Transient failures are retried automatically up to retryMaxAttempts total attempts using exponential backoff with full jitter. The following status codes are retried: 429, 500, 502, 503, 504. Network-level failures (e.g. DNS, socket errors) are also retried. A 429 response that includes a Retry-After header has that delay honoured in preference to the calculated backoff. A core.warning() is logged before each retry, showing the attempt number, status code, and delay.

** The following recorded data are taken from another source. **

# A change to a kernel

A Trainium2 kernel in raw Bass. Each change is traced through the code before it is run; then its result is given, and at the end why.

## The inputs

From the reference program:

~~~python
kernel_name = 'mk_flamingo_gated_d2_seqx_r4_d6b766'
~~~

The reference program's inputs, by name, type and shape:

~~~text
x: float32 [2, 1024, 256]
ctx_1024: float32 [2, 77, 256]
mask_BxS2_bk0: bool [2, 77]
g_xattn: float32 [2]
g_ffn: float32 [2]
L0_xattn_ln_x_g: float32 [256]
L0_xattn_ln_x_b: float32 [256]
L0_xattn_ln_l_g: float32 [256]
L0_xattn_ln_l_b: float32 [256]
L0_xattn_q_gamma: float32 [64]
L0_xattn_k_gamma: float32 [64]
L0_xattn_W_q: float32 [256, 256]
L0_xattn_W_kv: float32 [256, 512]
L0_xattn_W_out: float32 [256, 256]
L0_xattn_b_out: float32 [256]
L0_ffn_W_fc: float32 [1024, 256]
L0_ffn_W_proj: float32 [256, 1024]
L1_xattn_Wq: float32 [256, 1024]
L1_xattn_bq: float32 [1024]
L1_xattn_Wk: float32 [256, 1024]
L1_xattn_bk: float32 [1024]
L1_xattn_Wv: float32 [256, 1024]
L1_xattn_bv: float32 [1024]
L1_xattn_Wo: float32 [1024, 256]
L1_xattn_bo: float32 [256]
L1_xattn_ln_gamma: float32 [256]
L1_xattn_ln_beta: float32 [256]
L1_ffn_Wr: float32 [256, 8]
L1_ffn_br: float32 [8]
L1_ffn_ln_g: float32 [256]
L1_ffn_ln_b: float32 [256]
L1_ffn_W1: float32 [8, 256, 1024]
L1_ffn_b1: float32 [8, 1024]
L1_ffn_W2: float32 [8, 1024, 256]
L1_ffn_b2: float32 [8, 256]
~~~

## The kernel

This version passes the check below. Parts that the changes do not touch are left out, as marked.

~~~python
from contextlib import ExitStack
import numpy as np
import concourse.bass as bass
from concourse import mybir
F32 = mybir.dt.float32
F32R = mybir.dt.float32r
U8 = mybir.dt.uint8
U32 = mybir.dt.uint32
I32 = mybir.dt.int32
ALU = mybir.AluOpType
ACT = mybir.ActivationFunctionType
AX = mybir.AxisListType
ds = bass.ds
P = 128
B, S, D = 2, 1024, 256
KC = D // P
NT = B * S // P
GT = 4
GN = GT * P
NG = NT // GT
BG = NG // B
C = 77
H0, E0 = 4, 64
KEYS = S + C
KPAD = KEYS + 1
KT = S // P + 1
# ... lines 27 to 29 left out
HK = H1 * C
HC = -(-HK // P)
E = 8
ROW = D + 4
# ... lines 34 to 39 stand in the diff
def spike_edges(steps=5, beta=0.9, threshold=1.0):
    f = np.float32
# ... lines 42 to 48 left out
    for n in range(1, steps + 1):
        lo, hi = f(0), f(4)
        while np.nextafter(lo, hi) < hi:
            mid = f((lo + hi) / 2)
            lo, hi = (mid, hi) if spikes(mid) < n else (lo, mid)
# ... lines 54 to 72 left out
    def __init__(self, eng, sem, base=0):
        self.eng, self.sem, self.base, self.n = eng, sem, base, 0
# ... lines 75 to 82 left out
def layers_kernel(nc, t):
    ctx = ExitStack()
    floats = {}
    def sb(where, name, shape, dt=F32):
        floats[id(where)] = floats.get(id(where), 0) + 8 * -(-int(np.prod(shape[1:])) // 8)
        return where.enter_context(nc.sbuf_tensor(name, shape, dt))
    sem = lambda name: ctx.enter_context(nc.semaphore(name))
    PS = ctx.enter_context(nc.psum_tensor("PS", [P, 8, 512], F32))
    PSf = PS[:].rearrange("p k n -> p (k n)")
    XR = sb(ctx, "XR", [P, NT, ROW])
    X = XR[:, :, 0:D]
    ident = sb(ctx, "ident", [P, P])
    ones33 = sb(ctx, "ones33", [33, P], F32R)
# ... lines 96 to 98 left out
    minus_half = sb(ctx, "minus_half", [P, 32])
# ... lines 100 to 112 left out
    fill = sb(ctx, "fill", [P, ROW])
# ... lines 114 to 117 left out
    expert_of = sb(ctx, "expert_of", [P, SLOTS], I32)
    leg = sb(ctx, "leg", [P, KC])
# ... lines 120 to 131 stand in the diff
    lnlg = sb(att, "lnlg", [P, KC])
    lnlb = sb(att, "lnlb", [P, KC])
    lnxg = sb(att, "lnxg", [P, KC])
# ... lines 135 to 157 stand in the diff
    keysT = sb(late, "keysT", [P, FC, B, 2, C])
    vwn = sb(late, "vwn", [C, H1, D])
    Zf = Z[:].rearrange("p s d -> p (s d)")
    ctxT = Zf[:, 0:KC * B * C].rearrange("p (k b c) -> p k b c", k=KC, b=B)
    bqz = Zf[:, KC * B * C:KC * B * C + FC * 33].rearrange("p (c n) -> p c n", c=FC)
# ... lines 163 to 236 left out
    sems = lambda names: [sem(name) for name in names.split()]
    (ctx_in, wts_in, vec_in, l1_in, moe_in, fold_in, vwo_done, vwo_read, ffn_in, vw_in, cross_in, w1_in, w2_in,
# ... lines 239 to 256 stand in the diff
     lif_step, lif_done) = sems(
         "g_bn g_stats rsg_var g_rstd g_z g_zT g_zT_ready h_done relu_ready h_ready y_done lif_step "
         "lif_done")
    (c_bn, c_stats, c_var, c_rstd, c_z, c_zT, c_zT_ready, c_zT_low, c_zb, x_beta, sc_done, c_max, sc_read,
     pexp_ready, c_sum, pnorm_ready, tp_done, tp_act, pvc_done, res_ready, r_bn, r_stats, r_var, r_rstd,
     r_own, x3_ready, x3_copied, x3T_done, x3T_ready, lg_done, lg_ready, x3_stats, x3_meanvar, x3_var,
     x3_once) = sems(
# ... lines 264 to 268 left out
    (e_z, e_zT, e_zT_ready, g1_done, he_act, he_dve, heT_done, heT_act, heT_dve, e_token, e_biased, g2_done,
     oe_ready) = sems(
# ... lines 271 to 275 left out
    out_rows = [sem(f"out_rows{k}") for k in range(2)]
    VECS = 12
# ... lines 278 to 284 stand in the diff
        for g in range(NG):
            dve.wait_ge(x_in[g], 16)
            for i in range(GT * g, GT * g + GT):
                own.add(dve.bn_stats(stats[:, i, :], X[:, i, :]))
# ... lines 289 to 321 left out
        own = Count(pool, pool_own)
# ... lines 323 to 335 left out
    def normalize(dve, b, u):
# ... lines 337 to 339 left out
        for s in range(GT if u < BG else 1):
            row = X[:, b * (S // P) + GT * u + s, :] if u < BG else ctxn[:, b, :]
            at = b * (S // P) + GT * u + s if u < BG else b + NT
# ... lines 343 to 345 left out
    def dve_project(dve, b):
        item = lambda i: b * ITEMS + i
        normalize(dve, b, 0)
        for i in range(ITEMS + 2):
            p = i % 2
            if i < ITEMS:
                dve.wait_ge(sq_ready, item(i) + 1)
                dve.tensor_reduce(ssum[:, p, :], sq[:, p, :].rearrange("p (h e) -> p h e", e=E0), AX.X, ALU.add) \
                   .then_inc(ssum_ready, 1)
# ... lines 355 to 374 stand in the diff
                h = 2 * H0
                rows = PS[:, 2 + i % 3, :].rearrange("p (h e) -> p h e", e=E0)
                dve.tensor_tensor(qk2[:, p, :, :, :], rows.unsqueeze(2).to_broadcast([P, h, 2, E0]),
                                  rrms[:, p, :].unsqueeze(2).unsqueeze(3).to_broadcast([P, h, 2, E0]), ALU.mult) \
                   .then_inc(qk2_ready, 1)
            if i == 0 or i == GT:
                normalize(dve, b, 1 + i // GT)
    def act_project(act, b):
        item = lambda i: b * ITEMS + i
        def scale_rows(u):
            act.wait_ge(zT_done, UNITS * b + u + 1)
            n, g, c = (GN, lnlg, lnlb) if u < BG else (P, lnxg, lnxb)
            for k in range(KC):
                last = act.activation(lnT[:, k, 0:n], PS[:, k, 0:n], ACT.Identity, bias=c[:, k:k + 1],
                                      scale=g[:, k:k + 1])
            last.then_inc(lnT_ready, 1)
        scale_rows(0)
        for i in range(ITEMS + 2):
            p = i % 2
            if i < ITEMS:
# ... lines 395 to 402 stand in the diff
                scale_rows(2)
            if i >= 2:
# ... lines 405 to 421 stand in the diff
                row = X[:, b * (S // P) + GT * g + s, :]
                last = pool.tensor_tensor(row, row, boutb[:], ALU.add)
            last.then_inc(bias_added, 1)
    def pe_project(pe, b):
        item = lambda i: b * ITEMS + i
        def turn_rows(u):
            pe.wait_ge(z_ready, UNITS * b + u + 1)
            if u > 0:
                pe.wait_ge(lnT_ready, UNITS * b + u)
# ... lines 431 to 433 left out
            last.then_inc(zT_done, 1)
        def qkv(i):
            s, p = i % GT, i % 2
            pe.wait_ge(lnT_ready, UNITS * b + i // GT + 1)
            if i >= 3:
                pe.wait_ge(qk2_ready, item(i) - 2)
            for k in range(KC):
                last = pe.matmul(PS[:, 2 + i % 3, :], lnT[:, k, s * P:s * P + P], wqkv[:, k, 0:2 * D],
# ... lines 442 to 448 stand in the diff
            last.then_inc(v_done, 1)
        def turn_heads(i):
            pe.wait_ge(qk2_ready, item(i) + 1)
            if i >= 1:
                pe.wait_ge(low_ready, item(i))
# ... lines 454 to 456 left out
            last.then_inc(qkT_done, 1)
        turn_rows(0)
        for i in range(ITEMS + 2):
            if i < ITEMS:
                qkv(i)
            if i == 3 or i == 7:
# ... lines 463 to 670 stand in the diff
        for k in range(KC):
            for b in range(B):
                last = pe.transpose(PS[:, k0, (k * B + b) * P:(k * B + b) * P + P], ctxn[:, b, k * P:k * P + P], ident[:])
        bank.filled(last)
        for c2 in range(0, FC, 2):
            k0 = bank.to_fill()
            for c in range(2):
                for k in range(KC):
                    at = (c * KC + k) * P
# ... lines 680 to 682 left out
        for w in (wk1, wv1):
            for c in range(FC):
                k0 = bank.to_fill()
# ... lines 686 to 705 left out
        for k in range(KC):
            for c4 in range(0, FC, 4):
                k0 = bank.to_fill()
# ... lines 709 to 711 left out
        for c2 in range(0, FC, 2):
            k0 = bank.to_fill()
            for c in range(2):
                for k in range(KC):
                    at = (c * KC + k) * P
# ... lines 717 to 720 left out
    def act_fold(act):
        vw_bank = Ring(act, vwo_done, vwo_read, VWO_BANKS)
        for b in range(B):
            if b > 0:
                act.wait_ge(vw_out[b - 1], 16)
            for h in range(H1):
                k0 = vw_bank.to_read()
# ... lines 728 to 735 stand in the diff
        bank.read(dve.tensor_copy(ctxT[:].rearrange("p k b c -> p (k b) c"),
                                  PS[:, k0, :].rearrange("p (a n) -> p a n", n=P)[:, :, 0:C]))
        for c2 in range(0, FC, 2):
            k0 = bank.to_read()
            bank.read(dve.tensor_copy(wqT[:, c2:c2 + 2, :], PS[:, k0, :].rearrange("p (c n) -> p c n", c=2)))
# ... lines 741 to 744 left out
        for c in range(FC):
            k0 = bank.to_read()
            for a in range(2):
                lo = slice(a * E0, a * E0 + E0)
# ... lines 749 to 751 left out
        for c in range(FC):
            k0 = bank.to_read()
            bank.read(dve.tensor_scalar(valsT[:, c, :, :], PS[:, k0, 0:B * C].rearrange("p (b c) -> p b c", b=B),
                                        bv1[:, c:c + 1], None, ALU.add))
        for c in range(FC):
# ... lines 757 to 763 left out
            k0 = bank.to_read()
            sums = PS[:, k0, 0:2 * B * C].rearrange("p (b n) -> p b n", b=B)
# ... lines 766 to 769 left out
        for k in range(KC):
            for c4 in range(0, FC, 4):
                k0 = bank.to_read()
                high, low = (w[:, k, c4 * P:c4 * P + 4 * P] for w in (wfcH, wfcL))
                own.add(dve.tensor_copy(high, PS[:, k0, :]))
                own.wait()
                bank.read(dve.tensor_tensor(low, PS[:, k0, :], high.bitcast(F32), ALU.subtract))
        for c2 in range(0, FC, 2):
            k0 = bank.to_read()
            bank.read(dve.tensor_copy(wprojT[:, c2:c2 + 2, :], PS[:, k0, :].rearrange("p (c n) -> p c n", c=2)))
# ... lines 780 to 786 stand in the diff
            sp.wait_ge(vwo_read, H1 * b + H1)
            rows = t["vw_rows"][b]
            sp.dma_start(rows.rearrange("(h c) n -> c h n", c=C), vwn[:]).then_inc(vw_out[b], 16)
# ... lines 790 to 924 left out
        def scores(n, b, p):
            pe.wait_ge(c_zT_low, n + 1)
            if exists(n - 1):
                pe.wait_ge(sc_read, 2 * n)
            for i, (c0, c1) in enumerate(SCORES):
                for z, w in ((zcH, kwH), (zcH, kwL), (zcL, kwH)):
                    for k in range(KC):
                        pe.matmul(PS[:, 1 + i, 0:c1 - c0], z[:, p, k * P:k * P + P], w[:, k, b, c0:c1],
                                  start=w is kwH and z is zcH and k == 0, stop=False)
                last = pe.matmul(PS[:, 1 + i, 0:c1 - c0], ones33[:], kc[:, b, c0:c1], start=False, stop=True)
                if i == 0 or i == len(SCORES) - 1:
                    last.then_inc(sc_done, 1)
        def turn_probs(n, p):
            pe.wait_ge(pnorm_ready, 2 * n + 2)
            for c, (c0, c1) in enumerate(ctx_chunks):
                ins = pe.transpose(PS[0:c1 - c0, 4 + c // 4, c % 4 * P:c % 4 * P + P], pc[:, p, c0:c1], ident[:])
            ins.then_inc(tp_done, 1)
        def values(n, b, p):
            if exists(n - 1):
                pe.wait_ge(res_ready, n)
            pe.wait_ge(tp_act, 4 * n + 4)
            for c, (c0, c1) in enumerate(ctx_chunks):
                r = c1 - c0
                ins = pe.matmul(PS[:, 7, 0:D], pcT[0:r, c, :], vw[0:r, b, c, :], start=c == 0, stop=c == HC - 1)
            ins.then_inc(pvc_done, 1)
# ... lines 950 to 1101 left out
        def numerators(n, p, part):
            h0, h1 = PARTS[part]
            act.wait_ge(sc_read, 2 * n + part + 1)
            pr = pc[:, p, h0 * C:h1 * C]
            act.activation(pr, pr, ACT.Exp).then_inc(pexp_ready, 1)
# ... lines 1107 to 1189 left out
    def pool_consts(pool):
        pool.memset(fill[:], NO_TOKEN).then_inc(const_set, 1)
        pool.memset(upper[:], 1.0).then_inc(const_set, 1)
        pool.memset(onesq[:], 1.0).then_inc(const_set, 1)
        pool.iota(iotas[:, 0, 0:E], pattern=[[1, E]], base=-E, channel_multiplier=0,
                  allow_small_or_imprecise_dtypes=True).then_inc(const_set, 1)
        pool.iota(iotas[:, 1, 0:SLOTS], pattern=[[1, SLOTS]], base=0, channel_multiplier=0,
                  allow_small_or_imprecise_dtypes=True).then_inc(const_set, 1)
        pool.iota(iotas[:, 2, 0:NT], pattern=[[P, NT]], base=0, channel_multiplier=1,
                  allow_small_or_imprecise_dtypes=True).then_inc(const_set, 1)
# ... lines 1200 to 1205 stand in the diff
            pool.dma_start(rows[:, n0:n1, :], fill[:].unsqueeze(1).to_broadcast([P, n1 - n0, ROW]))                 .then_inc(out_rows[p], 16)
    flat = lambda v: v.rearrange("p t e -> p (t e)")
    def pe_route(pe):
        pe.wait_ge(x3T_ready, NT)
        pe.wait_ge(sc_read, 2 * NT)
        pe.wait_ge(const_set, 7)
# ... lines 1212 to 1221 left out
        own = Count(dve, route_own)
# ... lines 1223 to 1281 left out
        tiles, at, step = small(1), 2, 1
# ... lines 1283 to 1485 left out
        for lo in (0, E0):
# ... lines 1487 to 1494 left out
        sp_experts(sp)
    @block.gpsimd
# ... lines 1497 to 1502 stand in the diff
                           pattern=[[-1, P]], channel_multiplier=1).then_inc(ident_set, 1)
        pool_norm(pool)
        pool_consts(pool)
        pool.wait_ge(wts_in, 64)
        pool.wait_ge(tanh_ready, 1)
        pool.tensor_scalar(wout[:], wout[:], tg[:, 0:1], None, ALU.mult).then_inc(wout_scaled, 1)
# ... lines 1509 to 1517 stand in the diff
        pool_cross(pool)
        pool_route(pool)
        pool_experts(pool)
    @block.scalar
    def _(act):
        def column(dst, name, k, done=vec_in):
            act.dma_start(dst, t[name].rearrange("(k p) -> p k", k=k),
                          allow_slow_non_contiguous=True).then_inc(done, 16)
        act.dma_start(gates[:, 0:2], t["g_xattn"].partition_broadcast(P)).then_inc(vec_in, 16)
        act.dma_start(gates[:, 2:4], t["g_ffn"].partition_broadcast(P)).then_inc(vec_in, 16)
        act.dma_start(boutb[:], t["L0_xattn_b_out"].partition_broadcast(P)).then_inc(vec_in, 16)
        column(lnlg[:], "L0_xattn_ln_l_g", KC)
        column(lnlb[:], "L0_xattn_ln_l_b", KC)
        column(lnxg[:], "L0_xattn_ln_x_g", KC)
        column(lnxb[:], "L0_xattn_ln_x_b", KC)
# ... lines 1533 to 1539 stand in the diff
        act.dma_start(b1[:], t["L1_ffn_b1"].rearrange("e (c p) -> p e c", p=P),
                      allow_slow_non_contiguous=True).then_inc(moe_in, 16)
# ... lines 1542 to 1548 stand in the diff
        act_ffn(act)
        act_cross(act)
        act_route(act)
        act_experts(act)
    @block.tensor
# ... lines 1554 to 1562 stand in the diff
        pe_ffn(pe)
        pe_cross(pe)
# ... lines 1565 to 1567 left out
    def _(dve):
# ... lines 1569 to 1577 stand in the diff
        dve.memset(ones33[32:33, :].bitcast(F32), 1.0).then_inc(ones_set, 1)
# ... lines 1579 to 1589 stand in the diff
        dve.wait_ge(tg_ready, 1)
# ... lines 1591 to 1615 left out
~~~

postIssue() / postDiscussion()

postIssue uses an update-first strategy:

  1. List open assessment issues for the same branch
  2. If one exists, update its title and body in-place (preserving issue number, URL, and comment history). Extra duplicates are deleted.
  3. If none exists, create a fresh issue.

postDiscussion follows a supersession pattern:

  1. List open assessment discussions for the same branch
  2. Delete each superseded discussion
  3. Create a fresh discussion with the latest report

postDiscussion uses the GraphQL API (not REST) because GitHub's REST API does not support creating Discussions.


Security considerations

  • Shell injection prevention: all git calls use spawnSync with an explicit argument array — no shell string interpolation. SHAs are validated with sanitiseSha() before use.
  • Secret masking: the external API key is registered with core.setSecret() before any API call, preventing it from appearing in workflow logs.
  • Minimal permissions: the action only requests the permissions it needs for the chosen delivery method.

Docker image build

The image uses a multi-stage Dockerfile:

Stage 1 — rmcm-builder (rust:slim-bookworm)

│ git clone --branch production
│ https://github.com/NSCC-ITC-Assessment/comment-remover

│ cargo build --release ──► /build/target/release/rmcm


Stage 2 — final image (node:26-slim)

├── COPY --from=rmcm-builder /build/target/release/rmcm /usr/local/bin/rmcm
├── pnpm install --prod
└── COPY src/ entrypoint.sh

rmcm (the comment-stripping binary from NSCC-ITC-Assessment/comment-remover) is compiled from source at image-build time. The Rust build stage is discarded after compilation, so the final image contains only the compiled binary alongside the Node runtime.